● WORK ORDER
Find the line with "Steps and rivals" and the line with "- VectorE, at" in the entries below; output exactly those two lines, every line between them, and no others.

*** Opening of EXCERPTED RECORDS ***

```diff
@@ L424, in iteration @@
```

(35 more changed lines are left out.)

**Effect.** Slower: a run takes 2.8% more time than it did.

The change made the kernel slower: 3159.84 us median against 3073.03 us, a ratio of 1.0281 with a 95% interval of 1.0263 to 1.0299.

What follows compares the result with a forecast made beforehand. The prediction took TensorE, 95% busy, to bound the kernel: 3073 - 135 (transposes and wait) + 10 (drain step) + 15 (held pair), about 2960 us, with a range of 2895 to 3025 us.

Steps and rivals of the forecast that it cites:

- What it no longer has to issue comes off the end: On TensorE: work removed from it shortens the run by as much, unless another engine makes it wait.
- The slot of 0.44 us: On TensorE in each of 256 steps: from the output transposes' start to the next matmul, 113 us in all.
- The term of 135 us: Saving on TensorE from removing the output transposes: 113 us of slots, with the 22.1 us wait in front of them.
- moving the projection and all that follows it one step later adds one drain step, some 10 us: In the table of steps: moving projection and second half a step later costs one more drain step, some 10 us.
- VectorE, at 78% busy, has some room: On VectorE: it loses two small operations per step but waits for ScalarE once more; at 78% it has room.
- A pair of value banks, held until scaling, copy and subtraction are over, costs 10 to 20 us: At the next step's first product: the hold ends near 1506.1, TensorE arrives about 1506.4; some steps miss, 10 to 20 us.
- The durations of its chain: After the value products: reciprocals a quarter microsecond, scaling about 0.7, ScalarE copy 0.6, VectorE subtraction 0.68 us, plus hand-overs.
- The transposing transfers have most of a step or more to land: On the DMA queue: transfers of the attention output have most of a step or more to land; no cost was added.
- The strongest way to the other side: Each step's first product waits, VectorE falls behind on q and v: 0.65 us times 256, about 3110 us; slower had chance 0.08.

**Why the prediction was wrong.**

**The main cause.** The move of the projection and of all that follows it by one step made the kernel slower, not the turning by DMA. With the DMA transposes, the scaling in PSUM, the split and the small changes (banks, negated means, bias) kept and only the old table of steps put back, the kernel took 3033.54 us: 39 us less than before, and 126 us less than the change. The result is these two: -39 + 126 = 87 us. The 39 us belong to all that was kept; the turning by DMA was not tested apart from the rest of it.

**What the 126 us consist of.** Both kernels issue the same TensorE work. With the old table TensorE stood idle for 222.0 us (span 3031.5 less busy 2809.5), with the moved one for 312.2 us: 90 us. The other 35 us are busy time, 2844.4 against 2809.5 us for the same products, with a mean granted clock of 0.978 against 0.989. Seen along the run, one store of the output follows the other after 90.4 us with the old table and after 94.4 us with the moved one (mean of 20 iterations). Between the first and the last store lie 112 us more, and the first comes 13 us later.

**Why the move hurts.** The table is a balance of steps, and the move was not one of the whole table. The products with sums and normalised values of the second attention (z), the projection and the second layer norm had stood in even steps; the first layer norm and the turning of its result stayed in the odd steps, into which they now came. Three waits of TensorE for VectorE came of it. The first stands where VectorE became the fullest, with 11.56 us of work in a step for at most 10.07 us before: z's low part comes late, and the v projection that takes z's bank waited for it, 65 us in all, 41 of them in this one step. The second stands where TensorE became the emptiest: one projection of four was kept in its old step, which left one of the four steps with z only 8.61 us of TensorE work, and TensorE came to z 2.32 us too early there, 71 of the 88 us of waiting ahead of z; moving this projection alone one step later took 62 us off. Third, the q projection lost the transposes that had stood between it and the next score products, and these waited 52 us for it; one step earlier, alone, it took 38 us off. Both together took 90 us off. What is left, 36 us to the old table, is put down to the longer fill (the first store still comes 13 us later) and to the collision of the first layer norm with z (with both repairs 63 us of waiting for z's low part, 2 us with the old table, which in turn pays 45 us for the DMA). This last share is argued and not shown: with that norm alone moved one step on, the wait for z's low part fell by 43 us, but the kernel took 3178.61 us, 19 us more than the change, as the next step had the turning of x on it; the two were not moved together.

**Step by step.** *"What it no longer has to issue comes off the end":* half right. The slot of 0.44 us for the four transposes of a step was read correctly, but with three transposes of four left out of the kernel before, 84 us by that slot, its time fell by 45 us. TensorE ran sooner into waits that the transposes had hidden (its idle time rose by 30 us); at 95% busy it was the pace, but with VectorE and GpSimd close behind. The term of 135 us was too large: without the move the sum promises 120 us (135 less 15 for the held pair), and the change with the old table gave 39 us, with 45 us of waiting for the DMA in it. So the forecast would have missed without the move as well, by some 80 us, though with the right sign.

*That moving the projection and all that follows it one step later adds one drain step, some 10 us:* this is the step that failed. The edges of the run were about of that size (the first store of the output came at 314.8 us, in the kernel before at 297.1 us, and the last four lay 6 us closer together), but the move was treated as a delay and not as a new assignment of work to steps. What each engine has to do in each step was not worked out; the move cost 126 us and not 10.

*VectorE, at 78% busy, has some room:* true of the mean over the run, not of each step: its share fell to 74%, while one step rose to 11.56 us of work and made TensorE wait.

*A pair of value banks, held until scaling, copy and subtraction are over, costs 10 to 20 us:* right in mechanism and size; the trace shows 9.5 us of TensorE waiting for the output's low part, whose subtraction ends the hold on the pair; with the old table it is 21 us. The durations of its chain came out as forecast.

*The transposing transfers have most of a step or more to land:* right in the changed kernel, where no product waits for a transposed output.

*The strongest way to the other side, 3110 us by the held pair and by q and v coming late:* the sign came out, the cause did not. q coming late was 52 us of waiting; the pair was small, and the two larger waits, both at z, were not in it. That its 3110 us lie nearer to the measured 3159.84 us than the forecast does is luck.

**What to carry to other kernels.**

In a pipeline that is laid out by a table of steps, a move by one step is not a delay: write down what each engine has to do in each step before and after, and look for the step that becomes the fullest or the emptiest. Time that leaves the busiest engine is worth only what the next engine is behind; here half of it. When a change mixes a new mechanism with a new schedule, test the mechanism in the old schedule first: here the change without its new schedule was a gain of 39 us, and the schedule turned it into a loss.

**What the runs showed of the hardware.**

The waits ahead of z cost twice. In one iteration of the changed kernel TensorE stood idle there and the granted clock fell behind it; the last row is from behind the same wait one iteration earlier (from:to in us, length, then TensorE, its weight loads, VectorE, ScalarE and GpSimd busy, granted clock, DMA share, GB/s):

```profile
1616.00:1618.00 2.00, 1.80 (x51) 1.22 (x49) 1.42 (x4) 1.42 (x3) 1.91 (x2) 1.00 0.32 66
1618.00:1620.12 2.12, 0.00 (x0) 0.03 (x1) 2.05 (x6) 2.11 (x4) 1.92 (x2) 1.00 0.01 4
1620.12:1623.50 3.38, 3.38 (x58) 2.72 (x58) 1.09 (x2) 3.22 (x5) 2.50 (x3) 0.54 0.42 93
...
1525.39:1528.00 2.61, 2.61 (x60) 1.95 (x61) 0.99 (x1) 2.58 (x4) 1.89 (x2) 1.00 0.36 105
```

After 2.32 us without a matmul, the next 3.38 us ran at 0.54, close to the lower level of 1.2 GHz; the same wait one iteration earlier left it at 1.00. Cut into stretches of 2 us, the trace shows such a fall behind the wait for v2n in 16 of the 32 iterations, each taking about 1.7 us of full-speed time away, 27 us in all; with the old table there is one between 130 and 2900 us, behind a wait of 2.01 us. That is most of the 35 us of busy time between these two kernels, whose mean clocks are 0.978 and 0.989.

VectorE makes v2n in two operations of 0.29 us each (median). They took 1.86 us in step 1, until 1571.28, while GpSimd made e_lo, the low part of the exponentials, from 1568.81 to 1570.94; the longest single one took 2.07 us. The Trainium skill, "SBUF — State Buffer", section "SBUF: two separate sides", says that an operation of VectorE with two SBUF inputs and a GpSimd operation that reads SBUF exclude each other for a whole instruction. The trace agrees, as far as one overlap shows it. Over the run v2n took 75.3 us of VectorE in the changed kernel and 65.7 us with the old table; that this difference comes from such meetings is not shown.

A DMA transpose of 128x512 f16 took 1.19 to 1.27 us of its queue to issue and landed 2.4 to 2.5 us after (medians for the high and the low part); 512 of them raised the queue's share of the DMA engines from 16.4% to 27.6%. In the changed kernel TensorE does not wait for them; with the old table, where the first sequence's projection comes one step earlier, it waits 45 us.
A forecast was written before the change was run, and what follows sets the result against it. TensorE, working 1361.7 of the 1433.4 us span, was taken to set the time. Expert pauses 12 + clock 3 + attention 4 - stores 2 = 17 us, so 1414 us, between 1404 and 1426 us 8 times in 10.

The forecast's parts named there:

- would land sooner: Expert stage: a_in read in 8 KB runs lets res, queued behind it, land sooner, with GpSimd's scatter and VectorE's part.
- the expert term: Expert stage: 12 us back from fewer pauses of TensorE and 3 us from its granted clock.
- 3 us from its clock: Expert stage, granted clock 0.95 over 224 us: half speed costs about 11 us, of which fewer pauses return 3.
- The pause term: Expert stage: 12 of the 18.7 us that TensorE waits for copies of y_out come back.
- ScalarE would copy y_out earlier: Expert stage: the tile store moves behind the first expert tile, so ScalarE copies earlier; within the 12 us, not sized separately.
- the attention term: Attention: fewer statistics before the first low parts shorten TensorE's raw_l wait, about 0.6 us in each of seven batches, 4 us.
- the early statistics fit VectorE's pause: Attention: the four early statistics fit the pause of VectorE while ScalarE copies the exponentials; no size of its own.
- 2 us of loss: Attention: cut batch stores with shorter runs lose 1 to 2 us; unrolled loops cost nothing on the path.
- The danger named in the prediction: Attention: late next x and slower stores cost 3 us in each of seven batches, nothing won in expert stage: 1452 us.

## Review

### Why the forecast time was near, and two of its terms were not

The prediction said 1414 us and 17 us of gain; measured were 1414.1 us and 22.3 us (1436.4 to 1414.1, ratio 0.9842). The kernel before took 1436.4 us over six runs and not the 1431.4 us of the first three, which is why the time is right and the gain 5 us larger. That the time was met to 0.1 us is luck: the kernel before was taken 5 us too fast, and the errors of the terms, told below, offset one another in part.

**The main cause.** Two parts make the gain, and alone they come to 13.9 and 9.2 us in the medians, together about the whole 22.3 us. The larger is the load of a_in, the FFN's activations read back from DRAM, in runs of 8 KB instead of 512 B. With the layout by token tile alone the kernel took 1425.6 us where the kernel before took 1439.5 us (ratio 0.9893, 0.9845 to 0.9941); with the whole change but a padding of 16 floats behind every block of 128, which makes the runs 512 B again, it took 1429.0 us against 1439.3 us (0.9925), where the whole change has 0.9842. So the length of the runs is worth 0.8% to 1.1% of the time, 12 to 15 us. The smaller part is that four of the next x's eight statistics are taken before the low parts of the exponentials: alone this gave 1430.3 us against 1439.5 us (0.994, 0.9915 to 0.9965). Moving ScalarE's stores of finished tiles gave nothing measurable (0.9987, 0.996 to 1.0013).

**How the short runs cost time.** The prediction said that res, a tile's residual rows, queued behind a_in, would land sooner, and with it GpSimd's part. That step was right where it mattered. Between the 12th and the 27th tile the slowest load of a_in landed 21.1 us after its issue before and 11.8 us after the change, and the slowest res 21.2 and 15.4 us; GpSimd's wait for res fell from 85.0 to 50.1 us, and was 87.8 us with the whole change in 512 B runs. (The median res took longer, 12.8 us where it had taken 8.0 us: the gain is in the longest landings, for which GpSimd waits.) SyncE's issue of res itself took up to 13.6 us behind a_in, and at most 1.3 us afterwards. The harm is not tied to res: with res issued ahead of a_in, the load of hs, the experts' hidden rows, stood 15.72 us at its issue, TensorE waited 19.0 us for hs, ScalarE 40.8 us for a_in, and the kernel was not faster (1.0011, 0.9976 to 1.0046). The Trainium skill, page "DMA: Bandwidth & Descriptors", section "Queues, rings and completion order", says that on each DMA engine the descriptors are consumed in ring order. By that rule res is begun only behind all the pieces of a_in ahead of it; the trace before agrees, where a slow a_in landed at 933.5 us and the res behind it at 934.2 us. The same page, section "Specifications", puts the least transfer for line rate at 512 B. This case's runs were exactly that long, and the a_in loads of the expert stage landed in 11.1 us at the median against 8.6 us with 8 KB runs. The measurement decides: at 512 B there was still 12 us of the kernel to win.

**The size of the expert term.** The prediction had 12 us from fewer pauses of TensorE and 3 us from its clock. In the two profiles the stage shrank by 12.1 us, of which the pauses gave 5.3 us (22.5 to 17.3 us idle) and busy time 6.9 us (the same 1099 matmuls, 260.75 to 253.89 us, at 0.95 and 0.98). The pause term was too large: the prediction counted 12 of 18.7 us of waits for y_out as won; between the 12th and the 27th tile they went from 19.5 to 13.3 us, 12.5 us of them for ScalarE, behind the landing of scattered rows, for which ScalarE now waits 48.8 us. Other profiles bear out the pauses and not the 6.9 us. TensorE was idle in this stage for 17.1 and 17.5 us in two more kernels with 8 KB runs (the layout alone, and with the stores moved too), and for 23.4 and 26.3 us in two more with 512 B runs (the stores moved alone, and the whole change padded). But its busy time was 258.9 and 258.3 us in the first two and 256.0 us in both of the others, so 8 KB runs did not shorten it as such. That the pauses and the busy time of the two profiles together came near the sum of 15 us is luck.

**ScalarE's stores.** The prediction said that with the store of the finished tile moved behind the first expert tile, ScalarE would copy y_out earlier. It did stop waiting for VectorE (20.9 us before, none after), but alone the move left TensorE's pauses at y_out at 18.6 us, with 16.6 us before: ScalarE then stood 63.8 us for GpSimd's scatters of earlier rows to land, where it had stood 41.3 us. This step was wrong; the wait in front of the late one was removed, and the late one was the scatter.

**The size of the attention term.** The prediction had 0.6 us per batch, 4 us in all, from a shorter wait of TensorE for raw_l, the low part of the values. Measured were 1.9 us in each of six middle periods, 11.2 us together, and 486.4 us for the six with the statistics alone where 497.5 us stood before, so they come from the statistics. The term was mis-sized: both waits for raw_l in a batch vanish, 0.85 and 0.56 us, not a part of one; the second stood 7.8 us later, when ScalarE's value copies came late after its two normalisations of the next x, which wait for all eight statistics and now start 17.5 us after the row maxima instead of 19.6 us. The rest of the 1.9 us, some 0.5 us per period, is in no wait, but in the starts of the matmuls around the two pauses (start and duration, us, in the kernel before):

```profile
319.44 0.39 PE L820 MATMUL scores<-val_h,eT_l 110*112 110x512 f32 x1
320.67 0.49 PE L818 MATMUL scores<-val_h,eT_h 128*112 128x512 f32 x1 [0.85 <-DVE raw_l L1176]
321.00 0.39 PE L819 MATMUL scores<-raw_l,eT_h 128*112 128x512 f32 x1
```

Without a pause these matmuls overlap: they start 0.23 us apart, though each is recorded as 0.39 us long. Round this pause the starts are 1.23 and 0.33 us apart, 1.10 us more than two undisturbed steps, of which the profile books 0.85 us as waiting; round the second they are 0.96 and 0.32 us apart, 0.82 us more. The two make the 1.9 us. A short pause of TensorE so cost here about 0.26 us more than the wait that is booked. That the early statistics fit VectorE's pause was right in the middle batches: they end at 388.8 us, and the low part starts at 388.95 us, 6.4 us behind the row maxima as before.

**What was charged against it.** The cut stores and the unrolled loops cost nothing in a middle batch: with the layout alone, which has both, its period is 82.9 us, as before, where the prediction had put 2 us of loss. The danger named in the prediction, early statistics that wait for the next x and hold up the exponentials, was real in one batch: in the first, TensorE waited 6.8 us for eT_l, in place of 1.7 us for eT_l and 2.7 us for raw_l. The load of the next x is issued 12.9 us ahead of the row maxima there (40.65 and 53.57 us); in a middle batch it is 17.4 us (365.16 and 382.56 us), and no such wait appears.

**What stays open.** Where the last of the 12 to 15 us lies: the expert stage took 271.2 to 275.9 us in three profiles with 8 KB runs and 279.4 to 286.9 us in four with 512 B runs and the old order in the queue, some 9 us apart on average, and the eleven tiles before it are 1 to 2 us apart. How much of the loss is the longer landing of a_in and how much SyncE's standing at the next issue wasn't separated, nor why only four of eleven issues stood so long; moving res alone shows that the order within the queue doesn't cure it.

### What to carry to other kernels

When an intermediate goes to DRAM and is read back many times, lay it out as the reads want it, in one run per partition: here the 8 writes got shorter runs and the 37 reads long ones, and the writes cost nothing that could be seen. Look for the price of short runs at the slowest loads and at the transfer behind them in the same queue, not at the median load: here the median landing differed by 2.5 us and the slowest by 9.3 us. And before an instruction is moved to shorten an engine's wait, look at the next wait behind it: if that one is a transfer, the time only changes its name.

*** Close of EXCERPTED RECORDS ***
*** Opening of EXCERPTED RECORDS ***

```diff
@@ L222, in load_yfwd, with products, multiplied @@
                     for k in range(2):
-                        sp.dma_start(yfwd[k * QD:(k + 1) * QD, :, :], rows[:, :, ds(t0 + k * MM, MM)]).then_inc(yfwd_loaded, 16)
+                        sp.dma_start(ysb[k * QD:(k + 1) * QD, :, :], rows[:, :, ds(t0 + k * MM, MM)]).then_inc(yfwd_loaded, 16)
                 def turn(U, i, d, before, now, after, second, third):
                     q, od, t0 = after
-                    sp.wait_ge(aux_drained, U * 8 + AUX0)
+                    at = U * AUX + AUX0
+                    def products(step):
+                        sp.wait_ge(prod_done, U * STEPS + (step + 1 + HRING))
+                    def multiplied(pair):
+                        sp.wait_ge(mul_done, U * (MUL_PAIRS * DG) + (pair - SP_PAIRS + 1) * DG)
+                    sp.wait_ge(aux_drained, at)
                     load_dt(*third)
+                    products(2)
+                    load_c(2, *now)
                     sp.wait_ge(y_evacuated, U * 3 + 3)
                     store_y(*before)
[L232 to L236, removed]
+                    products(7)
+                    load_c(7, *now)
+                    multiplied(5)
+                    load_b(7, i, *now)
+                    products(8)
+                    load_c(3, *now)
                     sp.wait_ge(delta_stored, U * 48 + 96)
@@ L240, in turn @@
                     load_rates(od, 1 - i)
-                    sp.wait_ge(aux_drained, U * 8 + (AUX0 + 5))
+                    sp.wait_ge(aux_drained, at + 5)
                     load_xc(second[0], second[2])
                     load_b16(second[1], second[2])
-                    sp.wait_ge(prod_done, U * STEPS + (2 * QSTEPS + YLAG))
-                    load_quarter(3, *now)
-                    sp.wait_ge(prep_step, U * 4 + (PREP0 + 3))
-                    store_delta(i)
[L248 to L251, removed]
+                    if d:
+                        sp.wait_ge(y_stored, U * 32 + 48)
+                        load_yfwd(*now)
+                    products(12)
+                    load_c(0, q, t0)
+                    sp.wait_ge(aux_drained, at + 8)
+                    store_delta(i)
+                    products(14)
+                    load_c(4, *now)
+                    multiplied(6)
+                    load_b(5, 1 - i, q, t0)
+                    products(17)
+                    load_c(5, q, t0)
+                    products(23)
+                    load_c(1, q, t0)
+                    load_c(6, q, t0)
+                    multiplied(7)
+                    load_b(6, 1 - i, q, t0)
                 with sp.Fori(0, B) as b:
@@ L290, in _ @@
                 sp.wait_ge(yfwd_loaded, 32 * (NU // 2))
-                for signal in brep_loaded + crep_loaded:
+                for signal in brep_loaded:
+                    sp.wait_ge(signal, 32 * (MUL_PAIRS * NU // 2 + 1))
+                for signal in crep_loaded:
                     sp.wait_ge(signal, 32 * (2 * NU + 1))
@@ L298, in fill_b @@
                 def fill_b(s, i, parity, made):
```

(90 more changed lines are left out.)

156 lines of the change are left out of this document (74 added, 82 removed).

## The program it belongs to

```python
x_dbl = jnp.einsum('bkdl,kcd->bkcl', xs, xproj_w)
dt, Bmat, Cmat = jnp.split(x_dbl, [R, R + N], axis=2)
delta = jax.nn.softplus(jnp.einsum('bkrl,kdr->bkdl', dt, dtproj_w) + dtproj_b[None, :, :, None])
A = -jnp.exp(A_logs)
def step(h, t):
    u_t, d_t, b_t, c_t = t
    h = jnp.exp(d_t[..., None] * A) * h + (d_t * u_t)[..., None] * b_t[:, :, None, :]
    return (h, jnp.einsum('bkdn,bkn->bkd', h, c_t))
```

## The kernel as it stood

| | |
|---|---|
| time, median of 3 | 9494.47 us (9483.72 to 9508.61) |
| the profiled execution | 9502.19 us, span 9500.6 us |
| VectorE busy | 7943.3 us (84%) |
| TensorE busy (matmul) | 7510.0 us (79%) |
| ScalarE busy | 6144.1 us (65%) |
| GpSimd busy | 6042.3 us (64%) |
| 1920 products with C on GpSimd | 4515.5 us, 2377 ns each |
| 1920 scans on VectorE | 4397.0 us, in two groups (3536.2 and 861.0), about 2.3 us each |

*** Close of EXCERPTED RECORDS ***

● ANSWER FOR THIS EXERCISE
Steps and rivals of the forecast that it cites:

- What it no longer has to issue comes off the end: On TensorE: work removed from it shortens the run by as much, unless another engine makes it wait.
- The slot of 0.44 us: On TensorE in each of 256 steps: from the output transposes' start to the next matmul, 113 us in all.
- The term of 135 us: Saving on TensorE from removing the output transposes: 113 us of slots, with the 22.1 us wait in front of them.
- moving the projection and all that follows it one step later adds one drain step, some 10 us: In the table of steps: moving projection and second half a step later costs one more drain step, some 10 us.
- VectorE, at 78% busy, has some room: On VectorE: it loses two small operations per step but waits for ScalarE once more; at 78% it has room.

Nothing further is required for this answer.